Green - green - turn green

quantitative reduction in SRRL the high vowels [i, s, y] are exposed. They do not change their differential qualities, but become shorter in strength and duration, less intense. For example, smoke - smoke - smoke, risk - risk - risk, empty - empty - emptiness.

Combinatorial changes in vowel sounds under the influence of neighboring consonants are called accommodation in SRN (from Latin accommodatio - adaptation). Accommodation is explained by the fact that the organs of speech do not have time to complete the pronunciation of one sound, do not have time to return to their original position, as they begin to articulate the next sound.

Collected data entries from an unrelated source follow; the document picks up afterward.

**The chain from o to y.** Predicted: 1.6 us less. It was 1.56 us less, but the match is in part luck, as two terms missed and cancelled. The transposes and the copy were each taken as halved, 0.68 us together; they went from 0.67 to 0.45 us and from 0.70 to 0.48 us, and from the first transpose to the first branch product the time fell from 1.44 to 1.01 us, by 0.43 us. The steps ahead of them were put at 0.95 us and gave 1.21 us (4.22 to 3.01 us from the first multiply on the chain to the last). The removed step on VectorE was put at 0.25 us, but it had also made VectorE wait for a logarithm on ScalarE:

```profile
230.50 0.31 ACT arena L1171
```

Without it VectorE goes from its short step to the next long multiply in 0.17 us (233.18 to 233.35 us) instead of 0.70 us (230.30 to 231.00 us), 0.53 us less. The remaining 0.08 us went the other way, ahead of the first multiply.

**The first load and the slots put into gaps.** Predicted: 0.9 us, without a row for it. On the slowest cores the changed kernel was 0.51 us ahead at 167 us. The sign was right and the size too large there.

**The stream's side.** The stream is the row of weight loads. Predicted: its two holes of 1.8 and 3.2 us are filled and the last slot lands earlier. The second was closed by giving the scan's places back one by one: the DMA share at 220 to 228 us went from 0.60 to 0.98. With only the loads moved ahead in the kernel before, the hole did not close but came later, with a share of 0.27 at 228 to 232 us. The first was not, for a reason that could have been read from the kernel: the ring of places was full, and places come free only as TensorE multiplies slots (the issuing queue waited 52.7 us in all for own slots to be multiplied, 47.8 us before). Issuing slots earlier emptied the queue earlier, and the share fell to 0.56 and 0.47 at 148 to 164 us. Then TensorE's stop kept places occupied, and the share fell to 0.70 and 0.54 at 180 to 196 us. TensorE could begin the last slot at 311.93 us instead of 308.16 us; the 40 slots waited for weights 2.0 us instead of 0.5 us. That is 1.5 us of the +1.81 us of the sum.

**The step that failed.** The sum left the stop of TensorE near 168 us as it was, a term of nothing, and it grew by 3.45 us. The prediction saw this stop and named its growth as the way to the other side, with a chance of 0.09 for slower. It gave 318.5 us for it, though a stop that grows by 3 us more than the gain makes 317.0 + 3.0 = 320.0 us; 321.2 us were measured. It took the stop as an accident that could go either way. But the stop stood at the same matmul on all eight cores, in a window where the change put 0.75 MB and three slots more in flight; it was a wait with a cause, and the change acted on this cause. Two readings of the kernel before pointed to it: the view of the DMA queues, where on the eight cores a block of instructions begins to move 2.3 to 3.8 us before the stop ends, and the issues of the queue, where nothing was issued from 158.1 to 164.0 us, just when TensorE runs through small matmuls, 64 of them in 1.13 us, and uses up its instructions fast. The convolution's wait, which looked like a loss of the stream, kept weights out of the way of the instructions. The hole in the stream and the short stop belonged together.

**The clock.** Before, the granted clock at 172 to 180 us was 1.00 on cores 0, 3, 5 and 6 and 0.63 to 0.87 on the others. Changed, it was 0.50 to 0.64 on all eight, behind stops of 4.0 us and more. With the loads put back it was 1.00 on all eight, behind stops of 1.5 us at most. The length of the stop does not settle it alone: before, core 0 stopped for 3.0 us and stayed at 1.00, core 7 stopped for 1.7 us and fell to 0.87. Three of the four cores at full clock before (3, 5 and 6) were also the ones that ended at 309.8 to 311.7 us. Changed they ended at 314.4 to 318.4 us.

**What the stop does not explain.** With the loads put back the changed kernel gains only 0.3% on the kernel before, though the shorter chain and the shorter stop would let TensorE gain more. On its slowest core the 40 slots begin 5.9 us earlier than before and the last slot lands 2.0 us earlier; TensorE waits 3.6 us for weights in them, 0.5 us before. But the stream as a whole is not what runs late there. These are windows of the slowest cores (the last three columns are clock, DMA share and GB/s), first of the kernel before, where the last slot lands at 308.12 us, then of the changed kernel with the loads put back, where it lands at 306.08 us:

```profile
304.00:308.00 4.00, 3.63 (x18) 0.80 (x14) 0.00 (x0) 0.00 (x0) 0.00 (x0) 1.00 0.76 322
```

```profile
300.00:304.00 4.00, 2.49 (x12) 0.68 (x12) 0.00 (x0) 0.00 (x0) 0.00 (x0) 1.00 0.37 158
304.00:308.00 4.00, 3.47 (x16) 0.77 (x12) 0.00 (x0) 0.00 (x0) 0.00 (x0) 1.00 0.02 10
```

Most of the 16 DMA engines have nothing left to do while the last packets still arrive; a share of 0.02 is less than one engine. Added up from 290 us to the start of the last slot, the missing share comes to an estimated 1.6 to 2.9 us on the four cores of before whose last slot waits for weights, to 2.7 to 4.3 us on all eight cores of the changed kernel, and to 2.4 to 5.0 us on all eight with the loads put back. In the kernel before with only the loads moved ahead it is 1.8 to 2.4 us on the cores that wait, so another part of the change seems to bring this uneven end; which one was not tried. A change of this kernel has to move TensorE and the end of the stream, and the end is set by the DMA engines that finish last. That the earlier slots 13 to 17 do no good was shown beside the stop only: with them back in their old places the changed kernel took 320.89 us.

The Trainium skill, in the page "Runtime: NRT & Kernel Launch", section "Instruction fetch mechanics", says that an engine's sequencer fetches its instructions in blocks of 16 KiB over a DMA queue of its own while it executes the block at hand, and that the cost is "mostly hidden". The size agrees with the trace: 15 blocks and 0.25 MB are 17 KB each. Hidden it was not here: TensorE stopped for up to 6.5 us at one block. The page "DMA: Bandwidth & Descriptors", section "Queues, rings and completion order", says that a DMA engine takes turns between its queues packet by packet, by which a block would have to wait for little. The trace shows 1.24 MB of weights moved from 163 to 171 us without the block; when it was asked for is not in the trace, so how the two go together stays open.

Percussive vowel sounds, being in the vicinity of soft consonants, change their articulation, and the sounds of the front and non-front row behave differently.

Non-front vowels [a, o, y, s, e] in the vicinity of soft consonants become more front (move forward) at the beginning, end or throughout their sound: mat - crumpled - mother - knead, onion - hatch - bows - hatches.

Front vowels [e, i] undergo accommodation in a position between two soft consonants and become narrower, tense, closed: sleeps - drink, sang - sang.

    Consonant alternations

The alternation of consonant sounds in SRRL may depend on the position of the sound in the word and on the proximity of the consonant to a hard / soft consonant or a voiced / voiceless consonant.

In the position of the end of a word in Russian, only deaf consonants can be pronounced. If at the end of the word there is a paired voiced consonant, it is stunned: oak, garden, plov, cart.

The alternation of consonant sounds under the influence of neighboring consonants is commonly called assimilation (lat. assimilatio - assimilation). In SRLP, only regressive assimilation works, when the subsequent consonant affects the previous one: boat, guests. Assimilation can be complete (in this case, the assimilated sound completely coincides with the one to which it is likened) and incomplete (respectively, only a few signs of the assimilated sound change): sew, unclench, count. Most often, incomplete assimilation is observed in the Russian language on one basis: deafness / voicedness or (less often, in some cases) hardness / softness: shop, hand over, poetry, here. Moreover, assimilation can be observed both within one morpheme, and at the junction of morphemes and even at the junction of words: carver, to the house, with heat.

    Historical alternations of vowels and consonants

Historical alternations in SRLP do not depend on phonetic conditions (positions in a word, proximity to other sounds), which is how they differ from phonetic alternations. For example: reset - dump, peck - oven.

Historical vowel alternations include:

f / / o: I'm carrying - a cart, I'm carrying - a burden;

e//e: cross - crossroads;

o//a: late - late;

o, a // zero sound (fluent vowels): sleep - sleep, day - day;

a, i / / im, in, em, en, m, n: remove - remove, compress - compress, compress;

u, u//ov, ev: I don’t care - I spit.

Historical consonant alternations include:

c//h//c: face-face-face;

g//f//z: friend- friendly - friends;

x / / w: ear - ears;

c//h: father - fatherland;

s / / w, s / / w: carry - drive, wear - wear;

t//h///u: light - candle - lighting;

d//f//zhd: drive - drive - driving;

sk / / u: splash - splashes;

st / / u: whistle - whistle;

d, t / / s: I lead - lead, meta - revenge;

b / / bl, p / / pl, v / / vl, f / / fl, m / / ml: love - love, sculpt - sculpt, catch - catch, break - break.

Historical alternations arose in different periods of the development of the language, for various reasons. Knowing these alternations helps us to establish the historical relationship of many words that are not cognate in SRRL: braid - scratch, flat - area, flowing - current.